Tizita is an Amharic word that means a bittersweet remembrance and longing for a time, person, or thing gone by. Cancer survivors will know this feeling well.

When I was first diagnosed with cancer, I was in a real tizz. I was all over the shop.

Then years later and I was told I had cancer again, I found myself in a complete Tiswas.

On both occasions, I mourned for myself. I mourned for others and just longed to reverse the situation I was in and be in the moment of happier times.

Tizita is therefore a word that is well-matched to the cancer experience. It’s the equivalent of the cancer blues.

To mourn a time gone by is a normal part of human life but with a serious illness, these memories and a longing to be back in healthier and happier times is a nostalgic trip fraught with difficulties.

The loss of your previous life ‘Before Cancer’ (BC) hits home really hard because you know you can’t ever get that back. This journey of introspection is to be expected and self-grieving can be healing.

Remembering what was can still be a positive experience but to dwell on the past for too long isn’t healthy because it can drag you down and keep you there. To keep thinking about life BC is adding salt to the wound.

We have to move beyond this melancholic reminiscence or we become a prisoner to it. We need instead to acknowledge the certainty of change and impermanence and embrace resilience or risk our psychosocial wellbeing.

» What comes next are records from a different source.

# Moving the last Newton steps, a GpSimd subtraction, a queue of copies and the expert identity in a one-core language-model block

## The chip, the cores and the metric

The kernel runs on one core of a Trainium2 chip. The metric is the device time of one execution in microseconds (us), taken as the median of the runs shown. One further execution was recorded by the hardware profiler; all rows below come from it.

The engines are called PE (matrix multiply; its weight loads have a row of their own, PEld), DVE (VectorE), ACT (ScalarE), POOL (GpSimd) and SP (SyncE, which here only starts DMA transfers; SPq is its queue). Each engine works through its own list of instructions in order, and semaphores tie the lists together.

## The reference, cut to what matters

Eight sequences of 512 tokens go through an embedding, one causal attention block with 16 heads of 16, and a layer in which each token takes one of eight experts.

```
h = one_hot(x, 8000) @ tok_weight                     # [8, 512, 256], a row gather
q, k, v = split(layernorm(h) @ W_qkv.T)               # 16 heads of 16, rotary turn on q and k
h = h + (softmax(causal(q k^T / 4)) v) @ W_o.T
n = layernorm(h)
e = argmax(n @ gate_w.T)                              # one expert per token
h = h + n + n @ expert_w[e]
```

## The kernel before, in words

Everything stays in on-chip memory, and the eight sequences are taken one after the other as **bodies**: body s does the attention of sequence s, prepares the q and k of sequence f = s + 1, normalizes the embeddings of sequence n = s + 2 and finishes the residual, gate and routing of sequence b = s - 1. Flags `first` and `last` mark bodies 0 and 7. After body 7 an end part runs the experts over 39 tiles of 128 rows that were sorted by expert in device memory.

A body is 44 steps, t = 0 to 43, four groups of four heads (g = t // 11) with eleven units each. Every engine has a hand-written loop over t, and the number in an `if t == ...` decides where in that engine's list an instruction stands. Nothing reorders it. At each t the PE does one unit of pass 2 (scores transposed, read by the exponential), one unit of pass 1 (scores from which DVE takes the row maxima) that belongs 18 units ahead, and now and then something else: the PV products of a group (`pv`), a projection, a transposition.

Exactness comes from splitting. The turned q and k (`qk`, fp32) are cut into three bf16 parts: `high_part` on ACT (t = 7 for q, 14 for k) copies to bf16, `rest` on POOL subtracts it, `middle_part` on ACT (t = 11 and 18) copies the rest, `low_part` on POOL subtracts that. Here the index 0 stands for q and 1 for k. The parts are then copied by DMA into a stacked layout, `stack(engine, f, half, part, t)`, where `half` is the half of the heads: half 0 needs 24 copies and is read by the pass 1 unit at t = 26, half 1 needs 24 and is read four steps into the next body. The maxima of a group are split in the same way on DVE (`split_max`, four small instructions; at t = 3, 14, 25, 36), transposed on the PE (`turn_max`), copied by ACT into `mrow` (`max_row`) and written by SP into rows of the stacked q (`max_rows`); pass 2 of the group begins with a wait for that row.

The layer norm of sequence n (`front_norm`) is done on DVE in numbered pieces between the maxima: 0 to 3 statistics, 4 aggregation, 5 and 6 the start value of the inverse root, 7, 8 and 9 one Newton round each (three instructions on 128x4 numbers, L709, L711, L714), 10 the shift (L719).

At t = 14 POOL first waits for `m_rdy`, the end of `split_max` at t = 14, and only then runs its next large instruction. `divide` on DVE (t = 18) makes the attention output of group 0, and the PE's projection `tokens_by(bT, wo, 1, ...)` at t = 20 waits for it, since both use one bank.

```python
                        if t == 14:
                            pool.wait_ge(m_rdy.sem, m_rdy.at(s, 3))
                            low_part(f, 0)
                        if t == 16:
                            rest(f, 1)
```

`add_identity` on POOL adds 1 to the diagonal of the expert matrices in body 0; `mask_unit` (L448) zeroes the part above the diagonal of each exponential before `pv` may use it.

Life puts us in a position that tears us apart, if we allow it. We can’t deny ourselves the memories of who we once were but we can’t destroy ourselves either by self-grieving.

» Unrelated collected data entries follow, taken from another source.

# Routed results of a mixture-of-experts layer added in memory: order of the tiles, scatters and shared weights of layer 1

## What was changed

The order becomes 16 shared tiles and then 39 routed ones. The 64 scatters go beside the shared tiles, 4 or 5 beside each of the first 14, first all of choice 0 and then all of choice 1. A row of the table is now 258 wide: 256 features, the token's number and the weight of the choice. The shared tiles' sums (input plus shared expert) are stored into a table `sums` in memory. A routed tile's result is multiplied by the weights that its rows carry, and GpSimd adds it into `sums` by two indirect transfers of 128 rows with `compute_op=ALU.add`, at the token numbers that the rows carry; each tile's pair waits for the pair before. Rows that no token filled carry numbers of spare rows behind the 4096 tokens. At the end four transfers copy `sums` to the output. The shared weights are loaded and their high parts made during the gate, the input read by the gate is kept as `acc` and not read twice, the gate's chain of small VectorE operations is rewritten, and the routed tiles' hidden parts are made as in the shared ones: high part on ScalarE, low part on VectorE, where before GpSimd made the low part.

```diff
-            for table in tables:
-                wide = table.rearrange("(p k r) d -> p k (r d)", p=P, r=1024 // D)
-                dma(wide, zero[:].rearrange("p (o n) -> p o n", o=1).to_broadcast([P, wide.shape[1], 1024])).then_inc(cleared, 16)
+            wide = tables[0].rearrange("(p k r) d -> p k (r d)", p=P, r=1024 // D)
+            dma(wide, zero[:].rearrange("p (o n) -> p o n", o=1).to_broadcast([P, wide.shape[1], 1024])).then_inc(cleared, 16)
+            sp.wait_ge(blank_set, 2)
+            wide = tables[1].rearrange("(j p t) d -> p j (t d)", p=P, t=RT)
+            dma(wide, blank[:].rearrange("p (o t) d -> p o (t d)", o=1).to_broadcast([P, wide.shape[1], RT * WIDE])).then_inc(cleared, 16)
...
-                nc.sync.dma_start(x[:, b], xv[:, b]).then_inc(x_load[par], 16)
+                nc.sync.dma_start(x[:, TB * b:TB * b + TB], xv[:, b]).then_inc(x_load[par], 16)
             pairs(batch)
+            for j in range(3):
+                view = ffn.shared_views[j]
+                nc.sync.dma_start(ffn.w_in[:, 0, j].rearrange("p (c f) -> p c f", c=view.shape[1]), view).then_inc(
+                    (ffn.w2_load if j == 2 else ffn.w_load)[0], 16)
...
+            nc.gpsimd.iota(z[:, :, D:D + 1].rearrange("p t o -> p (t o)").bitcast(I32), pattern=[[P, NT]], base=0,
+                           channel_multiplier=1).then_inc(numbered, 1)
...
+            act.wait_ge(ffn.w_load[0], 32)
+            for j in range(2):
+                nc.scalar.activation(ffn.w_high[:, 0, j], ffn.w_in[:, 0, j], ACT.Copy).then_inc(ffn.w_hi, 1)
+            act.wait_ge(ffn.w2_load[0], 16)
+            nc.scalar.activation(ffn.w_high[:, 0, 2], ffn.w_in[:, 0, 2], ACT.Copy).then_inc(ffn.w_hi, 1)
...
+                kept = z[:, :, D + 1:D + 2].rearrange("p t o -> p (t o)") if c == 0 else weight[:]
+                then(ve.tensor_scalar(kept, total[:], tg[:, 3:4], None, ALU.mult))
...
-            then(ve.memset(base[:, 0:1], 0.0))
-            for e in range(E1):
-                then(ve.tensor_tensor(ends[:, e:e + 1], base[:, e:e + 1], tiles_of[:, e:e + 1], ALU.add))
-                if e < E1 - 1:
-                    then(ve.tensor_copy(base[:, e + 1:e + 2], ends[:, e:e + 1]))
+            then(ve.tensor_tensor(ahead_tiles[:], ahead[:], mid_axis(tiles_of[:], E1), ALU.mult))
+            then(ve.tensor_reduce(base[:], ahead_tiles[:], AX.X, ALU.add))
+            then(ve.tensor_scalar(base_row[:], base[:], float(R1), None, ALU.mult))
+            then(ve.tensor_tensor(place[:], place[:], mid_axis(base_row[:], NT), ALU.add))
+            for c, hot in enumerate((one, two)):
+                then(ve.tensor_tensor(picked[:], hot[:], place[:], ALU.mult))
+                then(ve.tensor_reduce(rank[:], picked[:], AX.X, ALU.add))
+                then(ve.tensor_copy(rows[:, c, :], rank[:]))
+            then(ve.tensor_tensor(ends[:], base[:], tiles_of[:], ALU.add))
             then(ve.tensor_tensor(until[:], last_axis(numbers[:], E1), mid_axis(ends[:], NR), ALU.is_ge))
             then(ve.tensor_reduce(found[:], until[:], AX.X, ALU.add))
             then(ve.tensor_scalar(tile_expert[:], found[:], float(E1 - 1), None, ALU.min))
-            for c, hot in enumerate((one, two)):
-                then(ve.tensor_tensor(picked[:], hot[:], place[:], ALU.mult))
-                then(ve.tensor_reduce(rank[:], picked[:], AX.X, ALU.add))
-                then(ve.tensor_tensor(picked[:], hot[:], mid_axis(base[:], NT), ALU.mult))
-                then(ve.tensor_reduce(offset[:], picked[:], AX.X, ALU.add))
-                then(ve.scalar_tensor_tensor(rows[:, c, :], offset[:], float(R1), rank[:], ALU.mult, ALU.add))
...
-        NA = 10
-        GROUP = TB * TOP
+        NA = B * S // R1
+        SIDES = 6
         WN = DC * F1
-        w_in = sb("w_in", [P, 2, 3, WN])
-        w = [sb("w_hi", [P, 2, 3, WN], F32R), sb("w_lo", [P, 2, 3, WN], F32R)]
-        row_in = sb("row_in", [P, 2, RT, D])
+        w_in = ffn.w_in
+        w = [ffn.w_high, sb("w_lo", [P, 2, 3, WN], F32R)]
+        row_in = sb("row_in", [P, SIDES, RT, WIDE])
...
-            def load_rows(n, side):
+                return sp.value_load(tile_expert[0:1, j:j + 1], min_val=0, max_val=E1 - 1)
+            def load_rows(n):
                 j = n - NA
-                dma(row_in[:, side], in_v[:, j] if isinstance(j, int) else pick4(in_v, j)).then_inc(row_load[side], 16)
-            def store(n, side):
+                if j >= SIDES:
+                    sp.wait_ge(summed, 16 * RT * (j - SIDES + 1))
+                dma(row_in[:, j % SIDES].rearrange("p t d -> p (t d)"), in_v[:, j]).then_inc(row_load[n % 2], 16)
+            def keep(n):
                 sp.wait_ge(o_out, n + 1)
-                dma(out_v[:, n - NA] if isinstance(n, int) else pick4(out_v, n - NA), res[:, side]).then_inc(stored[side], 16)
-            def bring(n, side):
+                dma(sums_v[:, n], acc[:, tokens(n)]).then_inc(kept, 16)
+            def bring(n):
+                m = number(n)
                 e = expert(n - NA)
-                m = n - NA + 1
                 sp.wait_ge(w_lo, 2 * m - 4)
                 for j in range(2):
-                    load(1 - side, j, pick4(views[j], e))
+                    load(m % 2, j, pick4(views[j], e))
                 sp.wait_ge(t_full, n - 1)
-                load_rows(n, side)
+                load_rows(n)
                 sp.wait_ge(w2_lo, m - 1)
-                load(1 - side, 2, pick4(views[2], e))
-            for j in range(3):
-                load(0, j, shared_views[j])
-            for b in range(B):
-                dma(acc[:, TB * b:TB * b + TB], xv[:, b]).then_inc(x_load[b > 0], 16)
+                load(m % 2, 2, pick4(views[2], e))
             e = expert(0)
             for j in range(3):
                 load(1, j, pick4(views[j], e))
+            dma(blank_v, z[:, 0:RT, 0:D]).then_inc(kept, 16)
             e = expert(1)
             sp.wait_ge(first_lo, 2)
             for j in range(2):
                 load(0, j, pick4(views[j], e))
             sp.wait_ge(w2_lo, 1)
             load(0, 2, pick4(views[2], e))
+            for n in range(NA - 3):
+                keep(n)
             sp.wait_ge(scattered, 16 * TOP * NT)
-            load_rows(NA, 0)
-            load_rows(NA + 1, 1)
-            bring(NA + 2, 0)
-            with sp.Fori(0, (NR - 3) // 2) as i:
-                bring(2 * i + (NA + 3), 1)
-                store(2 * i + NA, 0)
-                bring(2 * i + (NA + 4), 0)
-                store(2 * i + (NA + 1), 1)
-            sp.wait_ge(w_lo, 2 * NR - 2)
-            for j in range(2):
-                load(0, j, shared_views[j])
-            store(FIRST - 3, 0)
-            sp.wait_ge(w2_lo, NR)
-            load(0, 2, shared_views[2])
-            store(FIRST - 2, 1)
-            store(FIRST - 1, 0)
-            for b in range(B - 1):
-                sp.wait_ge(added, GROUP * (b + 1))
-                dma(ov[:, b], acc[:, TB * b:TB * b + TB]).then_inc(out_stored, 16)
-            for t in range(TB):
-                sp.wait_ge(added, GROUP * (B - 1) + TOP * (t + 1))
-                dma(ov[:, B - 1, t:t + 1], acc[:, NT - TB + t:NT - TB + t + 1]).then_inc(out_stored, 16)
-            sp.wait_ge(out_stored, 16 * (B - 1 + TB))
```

Some of us might go through the so-called ‘five stages of grief’ when it comes to mourning our old self but then again, you might find that you don’t! This overly-simplistic model of grief has no scientific foundation and who is to say that people grieve in stages?

Many cancer patients adjust to their ‘loss’ in their own way and not through stages. Some don’t.

The Venn diagram intersection of autobiographical memories, loss and longing is part of the healing process and the inevitable shift in identity. You will always miss the ‘old me’ but you mustn’t neglect the ‘new me’ either as who you are now deserves to be loved and protected.